This Technical Report introduces a new multivariate difference-estimator for complex sample-surveys. It is an alternative to conventional model-assisted estimators that use specific inference.
Model-assisted estimators and the new difference-estimator both reduce variance in population estimates for M study-variables by using population statistics for J correlated auxiliary-variables, where M and J can number in the hundreds or thousands. Both are closely related to the difference-estimator offered by Särndal et al. (1992), although the new difference-estimator uses a different stochastic model. Both employ linear transformations of design-based estimators (e.g., Horvitz-Thompson). Both choose coefficients for a M×(M+J) transformation matrix that minimize variance of population estimates for each study-variable, where the degree of variance-reduction depends upon the specific correlation between each study-variable and each auxiliary-variable.
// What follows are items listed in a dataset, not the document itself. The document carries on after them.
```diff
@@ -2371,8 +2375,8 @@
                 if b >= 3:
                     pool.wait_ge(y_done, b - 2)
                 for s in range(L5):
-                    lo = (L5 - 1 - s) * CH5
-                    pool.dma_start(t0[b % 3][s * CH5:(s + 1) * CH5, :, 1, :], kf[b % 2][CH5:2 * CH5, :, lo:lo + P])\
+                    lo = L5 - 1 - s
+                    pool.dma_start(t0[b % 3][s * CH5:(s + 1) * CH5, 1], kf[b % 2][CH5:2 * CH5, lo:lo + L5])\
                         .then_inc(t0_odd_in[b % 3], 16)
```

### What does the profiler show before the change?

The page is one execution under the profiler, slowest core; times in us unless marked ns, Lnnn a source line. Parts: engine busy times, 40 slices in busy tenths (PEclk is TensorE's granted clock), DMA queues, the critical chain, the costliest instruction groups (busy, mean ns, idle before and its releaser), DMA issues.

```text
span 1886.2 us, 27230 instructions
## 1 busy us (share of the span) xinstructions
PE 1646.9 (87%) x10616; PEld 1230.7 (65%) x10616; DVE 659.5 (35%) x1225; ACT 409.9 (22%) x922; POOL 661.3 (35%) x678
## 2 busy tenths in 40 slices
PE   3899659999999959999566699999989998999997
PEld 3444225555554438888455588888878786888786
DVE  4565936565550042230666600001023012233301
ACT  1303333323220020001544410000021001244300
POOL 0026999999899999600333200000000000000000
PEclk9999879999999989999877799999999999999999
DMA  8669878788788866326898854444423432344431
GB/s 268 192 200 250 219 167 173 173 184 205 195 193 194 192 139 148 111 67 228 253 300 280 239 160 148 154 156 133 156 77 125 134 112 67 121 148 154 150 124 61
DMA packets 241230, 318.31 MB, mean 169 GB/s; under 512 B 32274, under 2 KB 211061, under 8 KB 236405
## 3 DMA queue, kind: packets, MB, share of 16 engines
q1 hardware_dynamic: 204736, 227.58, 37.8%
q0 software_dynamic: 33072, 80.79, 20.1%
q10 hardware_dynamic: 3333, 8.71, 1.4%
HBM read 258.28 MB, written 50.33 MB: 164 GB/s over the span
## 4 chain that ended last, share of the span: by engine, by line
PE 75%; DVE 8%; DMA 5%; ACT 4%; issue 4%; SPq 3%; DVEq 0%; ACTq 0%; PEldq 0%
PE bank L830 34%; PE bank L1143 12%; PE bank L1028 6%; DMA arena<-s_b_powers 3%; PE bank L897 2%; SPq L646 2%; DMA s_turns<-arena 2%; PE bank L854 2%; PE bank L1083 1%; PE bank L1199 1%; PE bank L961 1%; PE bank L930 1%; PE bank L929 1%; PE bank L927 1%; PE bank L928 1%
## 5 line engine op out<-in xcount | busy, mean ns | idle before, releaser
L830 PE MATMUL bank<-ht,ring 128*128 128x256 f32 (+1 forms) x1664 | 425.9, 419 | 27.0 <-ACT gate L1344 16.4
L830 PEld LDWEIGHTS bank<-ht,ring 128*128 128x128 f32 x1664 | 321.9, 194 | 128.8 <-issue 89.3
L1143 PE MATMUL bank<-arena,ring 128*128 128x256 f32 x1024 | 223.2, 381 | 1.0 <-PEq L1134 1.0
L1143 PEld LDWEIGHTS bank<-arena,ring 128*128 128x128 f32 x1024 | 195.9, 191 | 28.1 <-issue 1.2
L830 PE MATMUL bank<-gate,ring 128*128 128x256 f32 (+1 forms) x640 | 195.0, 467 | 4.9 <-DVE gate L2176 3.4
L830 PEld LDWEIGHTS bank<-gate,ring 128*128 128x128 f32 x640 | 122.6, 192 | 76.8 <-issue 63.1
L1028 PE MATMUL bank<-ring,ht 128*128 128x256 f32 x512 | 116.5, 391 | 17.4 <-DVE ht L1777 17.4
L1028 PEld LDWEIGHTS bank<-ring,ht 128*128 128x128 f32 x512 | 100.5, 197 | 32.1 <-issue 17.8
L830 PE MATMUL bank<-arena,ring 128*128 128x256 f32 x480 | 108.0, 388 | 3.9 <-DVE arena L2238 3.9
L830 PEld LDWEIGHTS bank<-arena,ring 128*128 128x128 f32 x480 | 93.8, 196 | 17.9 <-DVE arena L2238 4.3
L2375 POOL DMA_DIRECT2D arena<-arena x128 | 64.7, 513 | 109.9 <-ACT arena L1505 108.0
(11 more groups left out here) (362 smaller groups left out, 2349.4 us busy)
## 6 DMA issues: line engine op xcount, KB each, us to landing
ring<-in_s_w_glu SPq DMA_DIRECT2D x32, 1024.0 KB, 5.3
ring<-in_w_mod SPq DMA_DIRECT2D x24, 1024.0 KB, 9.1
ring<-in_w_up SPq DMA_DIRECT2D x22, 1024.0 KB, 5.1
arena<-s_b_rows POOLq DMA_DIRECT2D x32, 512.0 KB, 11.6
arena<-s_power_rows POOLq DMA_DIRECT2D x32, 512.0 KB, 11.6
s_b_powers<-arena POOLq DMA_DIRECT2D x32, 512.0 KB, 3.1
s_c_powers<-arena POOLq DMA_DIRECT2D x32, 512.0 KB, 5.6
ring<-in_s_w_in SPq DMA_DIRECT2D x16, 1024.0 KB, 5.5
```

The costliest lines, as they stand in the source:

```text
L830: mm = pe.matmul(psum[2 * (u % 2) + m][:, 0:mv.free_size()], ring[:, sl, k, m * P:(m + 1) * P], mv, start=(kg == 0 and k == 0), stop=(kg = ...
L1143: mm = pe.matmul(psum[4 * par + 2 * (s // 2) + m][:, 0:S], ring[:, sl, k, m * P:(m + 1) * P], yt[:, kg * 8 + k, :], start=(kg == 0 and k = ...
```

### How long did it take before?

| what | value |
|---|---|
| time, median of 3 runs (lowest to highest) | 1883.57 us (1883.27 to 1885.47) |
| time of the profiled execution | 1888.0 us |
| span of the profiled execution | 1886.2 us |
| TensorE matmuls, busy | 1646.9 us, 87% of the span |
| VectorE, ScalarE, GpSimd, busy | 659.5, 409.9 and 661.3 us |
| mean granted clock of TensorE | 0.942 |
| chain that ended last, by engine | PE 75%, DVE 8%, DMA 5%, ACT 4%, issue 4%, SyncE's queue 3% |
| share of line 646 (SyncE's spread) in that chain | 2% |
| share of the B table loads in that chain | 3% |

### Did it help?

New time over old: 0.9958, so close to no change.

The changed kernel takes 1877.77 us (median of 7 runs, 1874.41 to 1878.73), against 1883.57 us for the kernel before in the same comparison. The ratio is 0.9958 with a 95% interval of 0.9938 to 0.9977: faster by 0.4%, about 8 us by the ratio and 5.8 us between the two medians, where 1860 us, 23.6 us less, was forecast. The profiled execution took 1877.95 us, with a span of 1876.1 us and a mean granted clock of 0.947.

Both estimators support expansion factors, which facilitate small-area estimators.
The new difference-estimator introduces a novel approach to variance-reduction with auxiliary data. Unlike model-assisted estimators, which require known population parameters for the J auxiliary-variables, the new estimator accommodates sample-survey estimates of those population parameters. Therefore, the new difference-estimator can directly use population estimates for auxiliary-variables from more complex sample-surveys, including components such as multi-phase and multi-stage sampling-designs, cluster plots, interpenetrating panels, and supplemental surveys.
The new difference-estimator introduces numerical advances. The model-assisted estimator with specific inference requires inversion of the J×J covariance matrix for population estimates of J auxiliary-variables; and that matrix inverse is infeasible or numerically unstable if the covariance matrix is rank-deficient or ill-conditioned. The new difference-estimator incorporates a recursive method; it replaces that J×J matrix inverse with up to J scalar inverses. The j th step in the recursion minimizes variances of all M study-variables with the j th scalar auxiliary-residual; and it removes any collinearity between the j th auxiliary-variable and all remaining auxiliary-variables. The recursion ceases if the j th scalar inverse is numerically unstable (i.e., division by a very small number). This suggests the J×J covariance matrix has rank (j−1), and all auxiliary information is essentially exhausted after recursions with the first (j−1) auxiliary-variables.
The recursive method used in the new difference-estimator simplifies nonlinear estimation procedures, such as inequality constraints on population estimates for each study-variable and protection from negative variance estimates. The recursive method easily implements procedures that mitigate risks from outliers and overfitting with numerous auxiliary-variables. The recursive method supports stepwise covariate-selection among the auxiliary-variables, which reduces variance for the most important study-variables as identified by the analyst.
Internal consistency in statistical tables requires that the sum of population estimates in each row or column equals the population estimate for the corresponding margin in that table. Model-assisted estimators with a generic weight produce internal consistency, but at the cost of statistical efficiency. The new difference-estimator provides an alternative that does not compromise statistical efficiency; it uses recursive raking to sequentially impose equality constraints on each row and column of a statistical table.